Contact is next with 25% market share followed by Mighty River power with 21%.

PwC said that after nearly 13 years of wholesale market reforms, the retail sector had yet to find its true modus operandi.

Underlying the retail electricity market was a set of characteristics typical in many other retail markets in New Zealand such as: the overall market is small in size; most retail organisations lack scale; cost to serve compared to Australian comparator companies is high; retail is heavily influenced by many wholesale market constraints; and there is a historically relatively low churn rate.

Over the past three years, the winner in the customer acquisition stakes is Mighty River Power. When its Mercury Energy customer base is combined with Bosco Connect - its wholly owned subsidiary - net ICP growth was an impressive 84,000 in 2010.

Powershop has grown to 16,500 ICPs since starting operations in early 2009. When coupled with its parent company Meridian Energy, this has been the driver of their combined growth of 24,000 ICPs. Meridian is looking to change its retail portfolio make-up and during 2010 increased its North Island customer base by 17%.

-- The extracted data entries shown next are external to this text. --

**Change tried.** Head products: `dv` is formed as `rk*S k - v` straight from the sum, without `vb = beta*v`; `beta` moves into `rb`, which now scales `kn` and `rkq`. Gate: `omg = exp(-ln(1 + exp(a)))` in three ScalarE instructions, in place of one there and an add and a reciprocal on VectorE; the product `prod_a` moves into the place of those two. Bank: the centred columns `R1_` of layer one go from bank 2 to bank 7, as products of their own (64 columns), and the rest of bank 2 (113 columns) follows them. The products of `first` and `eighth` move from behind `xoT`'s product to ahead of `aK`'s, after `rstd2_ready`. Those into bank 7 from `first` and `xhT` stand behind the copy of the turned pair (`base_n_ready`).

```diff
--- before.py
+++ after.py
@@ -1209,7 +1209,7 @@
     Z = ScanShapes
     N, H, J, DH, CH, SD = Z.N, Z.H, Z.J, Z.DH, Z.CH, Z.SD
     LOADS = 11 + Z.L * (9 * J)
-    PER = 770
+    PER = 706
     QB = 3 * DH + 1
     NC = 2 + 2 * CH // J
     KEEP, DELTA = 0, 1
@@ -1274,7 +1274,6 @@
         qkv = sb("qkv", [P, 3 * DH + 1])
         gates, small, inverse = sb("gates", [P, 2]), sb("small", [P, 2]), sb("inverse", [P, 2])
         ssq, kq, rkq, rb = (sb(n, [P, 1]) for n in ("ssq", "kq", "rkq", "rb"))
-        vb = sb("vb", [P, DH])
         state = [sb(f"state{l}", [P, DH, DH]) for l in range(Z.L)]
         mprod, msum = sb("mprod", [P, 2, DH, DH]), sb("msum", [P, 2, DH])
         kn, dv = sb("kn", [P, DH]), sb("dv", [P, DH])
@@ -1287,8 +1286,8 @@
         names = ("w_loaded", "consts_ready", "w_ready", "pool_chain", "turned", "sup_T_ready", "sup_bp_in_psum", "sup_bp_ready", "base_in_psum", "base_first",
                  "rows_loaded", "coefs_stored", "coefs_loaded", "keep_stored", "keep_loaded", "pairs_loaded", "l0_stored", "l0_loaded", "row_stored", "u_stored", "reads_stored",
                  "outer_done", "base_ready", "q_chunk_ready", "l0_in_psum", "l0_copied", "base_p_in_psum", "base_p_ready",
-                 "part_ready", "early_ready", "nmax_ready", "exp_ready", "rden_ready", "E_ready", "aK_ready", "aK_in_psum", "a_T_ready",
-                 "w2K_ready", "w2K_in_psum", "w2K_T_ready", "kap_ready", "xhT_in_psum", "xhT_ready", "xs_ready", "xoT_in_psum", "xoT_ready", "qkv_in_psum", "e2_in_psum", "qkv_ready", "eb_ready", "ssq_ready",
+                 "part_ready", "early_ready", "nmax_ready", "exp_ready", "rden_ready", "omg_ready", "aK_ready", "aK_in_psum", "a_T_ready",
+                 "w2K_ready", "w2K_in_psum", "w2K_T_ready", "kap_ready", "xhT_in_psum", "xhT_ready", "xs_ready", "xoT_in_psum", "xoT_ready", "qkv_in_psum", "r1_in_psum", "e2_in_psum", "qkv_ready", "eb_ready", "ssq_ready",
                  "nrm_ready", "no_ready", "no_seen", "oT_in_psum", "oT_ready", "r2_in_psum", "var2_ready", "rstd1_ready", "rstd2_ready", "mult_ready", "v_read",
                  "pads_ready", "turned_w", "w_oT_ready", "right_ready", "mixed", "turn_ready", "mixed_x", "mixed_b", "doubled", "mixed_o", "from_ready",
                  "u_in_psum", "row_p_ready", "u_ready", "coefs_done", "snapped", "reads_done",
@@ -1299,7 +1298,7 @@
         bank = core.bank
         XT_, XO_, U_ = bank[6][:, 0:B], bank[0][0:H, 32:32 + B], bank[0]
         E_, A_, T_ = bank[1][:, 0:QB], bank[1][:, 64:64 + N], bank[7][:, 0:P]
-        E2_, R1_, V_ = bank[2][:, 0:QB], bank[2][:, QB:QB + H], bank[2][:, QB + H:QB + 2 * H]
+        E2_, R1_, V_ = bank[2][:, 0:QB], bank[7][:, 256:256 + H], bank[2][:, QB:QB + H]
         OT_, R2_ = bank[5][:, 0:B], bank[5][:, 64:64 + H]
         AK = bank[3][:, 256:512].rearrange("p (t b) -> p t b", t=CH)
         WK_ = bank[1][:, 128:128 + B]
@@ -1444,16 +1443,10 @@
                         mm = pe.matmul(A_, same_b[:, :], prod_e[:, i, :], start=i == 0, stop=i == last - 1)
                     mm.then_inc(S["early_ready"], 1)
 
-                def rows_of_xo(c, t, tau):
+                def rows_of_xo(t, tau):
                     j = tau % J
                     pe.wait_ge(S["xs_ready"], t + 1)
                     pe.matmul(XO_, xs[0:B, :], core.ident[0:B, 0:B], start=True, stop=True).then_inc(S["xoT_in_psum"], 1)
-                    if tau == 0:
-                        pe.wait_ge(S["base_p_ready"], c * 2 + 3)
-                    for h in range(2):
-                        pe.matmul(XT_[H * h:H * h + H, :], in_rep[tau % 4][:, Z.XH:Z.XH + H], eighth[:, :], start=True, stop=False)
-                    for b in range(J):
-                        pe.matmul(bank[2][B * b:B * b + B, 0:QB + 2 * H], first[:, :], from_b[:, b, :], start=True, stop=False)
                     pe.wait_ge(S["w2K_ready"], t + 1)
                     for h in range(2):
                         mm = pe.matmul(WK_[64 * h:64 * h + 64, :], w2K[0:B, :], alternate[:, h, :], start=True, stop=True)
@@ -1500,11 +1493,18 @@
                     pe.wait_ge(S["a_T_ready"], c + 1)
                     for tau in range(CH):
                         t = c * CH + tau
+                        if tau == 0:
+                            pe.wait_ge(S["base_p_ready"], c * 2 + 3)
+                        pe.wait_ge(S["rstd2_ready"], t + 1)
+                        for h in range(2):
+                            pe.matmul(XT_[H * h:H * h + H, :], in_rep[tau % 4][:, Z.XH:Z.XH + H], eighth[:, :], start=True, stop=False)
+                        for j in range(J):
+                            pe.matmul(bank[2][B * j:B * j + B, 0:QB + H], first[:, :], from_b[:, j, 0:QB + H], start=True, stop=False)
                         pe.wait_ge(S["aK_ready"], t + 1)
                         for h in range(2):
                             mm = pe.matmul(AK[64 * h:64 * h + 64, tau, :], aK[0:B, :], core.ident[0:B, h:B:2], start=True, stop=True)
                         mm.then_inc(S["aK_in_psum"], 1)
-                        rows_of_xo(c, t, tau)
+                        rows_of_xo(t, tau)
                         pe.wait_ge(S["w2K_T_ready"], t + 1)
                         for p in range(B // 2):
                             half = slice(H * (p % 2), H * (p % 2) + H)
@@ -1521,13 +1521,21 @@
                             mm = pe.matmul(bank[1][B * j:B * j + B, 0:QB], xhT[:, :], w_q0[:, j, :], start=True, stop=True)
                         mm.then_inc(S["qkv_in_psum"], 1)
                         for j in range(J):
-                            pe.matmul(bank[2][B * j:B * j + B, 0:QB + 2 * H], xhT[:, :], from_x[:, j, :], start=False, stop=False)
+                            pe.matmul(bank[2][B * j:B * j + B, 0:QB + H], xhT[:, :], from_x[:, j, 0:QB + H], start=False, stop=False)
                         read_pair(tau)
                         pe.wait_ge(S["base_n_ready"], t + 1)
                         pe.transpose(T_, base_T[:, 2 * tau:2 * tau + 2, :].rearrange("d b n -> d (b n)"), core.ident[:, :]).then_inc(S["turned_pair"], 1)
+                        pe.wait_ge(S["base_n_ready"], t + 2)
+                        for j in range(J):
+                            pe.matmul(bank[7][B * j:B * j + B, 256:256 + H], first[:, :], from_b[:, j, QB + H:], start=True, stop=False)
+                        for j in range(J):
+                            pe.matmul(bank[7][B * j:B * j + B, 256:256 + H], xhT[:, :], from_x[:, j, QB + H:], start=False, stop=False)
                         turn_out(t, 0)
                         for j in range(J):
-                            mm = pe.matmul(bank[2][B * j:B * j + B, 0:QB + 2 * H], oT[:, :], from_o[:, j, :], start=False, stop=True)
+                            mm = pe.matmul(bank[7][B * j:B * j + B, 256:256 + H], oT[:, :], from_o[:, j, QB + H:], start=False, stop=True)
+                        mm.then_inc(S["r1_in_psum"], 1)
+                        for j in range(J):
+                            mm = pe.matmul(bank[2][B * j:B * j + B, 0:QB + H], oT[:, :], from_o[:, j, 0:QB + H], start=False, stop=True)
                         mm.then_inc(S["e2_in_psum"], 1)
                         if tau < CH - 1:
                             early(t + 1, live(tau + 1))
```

Genesis decided to reduce its dependence on uneconomic generation plants to back its large retail customer base and sought additional flexibility to supply the wholesale market. As a result, it is now looking to undertake a more selective customer acquisition campaign, particularly in the South Island.

Genesis' ICPs have dropped by some 48,000 in the past three years, offset to some extent by the growth in Energy Online's ICP numbers.